即便是奚未央,在放飞自我久了以后,也会变得莫名任性。顾鉴看着他现在这样,只会觉得自家师尊真是可爱。
奚未央:“……”
奚未央的面子抹不开,脸色都气红了,他拿着木尺在身前桌案上狠狠一敲,斥问道:“你笑什么!”
顾鉴强忍住笑意,他不敢直说奚未央可爱,只能委婉的实话道:“弟子觉得师尊现在这样,……唔,总归,是要比以前好多了。”

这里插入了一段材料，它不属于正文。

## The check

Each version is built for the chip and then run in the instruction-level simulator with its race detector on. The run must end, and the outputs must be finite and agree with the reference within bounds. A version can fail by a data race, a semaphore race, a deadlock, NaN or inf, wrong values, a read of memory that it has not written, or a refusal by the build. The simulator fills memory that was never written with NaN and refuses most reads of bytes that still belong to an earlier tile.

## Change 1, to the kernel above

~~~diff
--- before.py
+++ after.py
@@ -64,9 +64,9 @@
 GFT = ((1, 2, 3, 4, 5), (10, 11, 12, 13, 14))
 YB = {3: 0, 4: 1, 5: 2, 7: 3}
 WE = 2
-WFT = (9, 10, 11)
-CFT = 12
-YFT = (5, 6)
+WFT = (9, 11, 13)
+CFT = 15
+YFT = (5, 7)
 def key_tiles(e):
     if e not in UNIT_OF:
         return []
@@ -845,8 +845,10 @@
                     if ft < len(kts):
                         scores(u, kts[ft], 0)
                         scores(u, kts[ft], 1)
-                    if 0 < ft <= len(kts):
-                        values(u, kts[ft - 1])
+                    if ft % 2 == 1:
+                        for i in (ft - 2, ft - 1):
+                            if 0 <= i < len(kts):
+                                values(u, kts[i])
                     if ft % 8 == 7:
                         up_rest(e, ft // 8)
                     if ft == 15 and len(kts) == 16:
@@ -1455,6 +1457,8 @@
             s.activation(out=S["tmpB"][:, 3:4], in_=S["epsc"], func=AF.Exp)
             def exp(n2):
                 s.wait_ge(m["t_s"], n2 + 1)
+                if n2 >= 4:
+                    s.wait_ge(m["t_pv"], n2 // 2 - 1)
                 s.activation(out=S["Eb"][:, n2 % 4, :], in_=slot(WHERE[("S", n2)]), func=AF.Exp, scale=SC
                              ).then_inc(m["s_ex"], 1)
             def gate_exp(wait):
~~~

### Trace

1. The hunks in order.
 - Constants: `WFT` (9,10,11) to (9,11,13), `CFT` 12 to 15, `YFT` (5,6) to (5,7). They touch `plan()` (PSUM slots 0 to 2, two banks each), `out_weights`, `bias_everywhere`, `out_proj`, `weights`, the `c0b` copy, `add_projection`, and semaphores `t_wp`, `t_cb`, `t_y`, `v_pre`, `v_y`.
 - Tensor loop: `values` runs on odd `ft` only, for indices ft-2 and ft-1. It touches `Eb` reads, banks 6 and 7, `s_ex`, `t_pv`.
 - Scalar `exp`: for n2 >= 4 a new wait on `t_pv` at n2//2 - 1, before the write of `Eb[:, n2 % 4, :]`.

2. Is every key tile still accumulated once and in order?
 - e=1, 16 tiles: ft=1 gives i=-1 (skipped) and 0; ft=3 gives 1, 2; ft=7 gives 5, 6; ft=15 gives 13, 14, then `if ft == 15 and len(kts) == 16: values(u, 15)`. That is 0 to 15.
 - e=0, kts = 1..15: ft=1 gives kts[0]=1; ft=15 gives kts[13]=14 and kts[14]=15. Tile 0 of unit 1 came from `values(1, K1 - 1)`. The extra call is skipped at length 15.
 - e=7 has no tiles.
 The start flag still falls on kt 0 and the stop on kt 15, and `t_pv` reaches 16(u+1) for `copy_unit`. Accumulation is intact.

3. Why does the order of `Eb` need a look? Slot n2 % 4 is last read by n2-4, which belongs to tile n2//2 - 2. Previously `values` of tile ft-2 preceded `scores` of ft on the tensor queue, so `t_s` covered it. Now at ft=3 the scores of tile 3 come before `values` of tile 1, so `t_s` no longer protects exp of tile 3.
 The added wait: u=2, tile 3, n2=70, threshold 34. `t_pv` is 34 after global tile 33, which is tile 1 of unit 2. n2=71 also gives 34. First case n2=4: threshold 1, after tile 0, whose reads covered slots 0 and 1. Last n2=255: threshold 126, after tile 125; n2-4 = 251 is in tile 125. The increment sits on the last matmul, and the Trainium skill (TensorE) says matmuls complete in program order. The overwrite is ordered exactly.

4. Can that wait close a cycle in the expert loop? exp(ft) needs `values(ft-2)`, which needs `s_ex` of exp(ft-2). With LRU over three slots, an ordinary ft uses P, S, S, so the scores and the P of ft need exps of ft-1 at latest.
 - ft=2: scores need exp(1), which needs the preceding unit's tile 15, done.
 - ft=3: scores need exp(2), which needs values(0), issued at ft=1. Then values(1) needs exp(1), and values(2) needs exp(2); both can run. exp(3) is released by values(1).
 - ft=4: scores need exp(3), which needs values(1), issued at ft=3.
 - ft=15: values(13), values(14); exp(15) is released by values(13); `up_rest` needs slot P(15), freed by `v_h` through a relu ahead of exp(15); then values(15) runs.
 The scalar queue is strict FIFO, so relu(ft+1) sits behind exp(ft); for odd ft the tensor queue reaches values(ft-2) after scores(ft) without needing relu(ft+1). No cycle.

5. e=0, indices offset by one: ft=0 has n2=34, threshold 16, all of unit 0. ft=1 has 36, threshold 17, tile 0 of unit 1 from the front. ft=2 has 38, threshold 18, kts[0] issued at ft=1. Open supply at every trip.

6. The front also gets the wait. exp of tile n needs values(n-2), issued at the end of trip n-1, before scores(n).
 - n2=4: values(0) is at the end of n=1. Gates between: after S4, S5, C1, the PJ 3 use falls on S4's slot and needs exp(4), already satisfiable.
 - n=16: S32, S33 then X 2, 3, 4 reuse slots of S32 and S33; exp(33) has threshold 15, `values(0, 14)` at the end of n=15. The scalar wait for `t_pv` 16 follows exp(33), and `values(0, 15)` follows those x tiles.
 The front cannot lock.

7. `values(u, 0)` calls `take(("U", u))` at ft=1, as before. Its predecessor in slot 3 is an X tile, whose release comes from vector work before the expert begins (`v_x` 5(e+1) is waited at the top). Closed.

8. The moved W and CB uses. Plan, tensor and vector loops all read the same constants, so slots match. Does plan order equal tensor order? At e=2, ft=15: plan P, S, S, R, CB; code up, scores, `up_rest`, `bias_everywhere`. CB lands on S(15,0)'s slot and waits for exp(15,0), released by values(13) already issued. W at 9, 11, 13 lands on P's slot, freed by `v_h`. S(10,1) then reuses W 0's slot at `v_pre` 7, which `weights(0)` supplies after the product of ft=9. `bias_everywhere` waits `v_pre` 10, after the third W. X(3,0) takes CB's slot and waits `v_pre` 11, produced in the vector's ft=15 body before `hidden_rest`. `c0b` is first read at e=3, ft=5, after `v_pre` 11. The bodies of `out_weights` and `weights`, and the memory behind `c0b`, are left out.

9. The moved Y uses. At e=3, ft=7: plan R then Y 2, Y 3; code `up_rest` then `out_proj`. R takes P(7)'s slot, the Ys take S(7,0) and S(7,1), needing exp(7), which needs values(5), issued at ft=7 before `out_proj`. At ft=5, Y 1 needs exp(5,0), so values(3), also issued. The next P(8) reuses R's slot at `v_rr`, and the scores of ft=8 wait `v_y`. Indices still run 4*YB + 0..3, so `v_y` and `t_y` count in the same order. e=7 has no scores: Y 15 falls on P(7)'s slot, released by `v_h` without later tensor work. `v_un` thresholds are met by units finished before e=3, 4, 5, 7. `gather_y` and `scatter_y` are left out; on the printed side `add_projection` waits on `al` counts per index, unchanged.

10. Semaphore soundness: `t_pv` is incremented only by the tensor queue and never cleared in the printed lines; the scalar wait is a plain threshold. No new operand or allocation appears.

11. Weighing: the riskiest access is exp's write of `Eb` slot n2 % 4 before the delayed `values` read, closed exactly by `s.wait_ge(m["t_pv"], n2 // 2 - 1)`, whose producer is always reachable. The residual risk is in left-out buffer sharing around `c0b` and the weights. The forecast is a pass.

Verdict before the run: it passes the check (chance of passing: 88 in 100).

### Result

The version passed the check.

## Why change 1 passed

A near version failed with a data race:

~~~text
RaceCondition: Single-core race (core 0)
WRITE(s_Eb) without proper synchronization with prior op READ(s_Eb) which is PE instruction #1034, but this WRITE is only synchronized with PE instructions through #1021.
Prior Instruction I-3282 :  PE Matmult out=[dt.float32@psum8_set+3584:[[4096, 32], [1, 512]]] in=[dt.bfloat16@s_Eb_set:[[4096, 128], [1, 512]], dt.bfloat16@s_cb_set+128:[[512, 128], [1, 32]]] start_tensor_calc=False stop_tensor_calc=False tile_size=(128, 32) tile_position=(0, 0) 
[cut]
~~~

以前的奚未央“端着”已经端成了习惯,他可能自己注意不到,但实际上,从前奚未央哪怕是想要短暂的放纵一下自己,他也依旧是“端着”的,不像现在……面对一个彻底放开了的奚未央,要想顾鉴觉得敬畏,实在是很难。——不过话说回来,顾鉴心中暗自道,莫说是现在,便是从前,除却最一开始时因为所谓“原著”而对奚未央产生的恐惧外,他又有什么时候,是真心怕过奚未央的?
顾鉴的不听话,也不是从现在才开始的不听话。过去阳奉阴违,左耳进右耳出的事情,他也做得多了,差别只在于奚未央是选择计较,还是选择不计较。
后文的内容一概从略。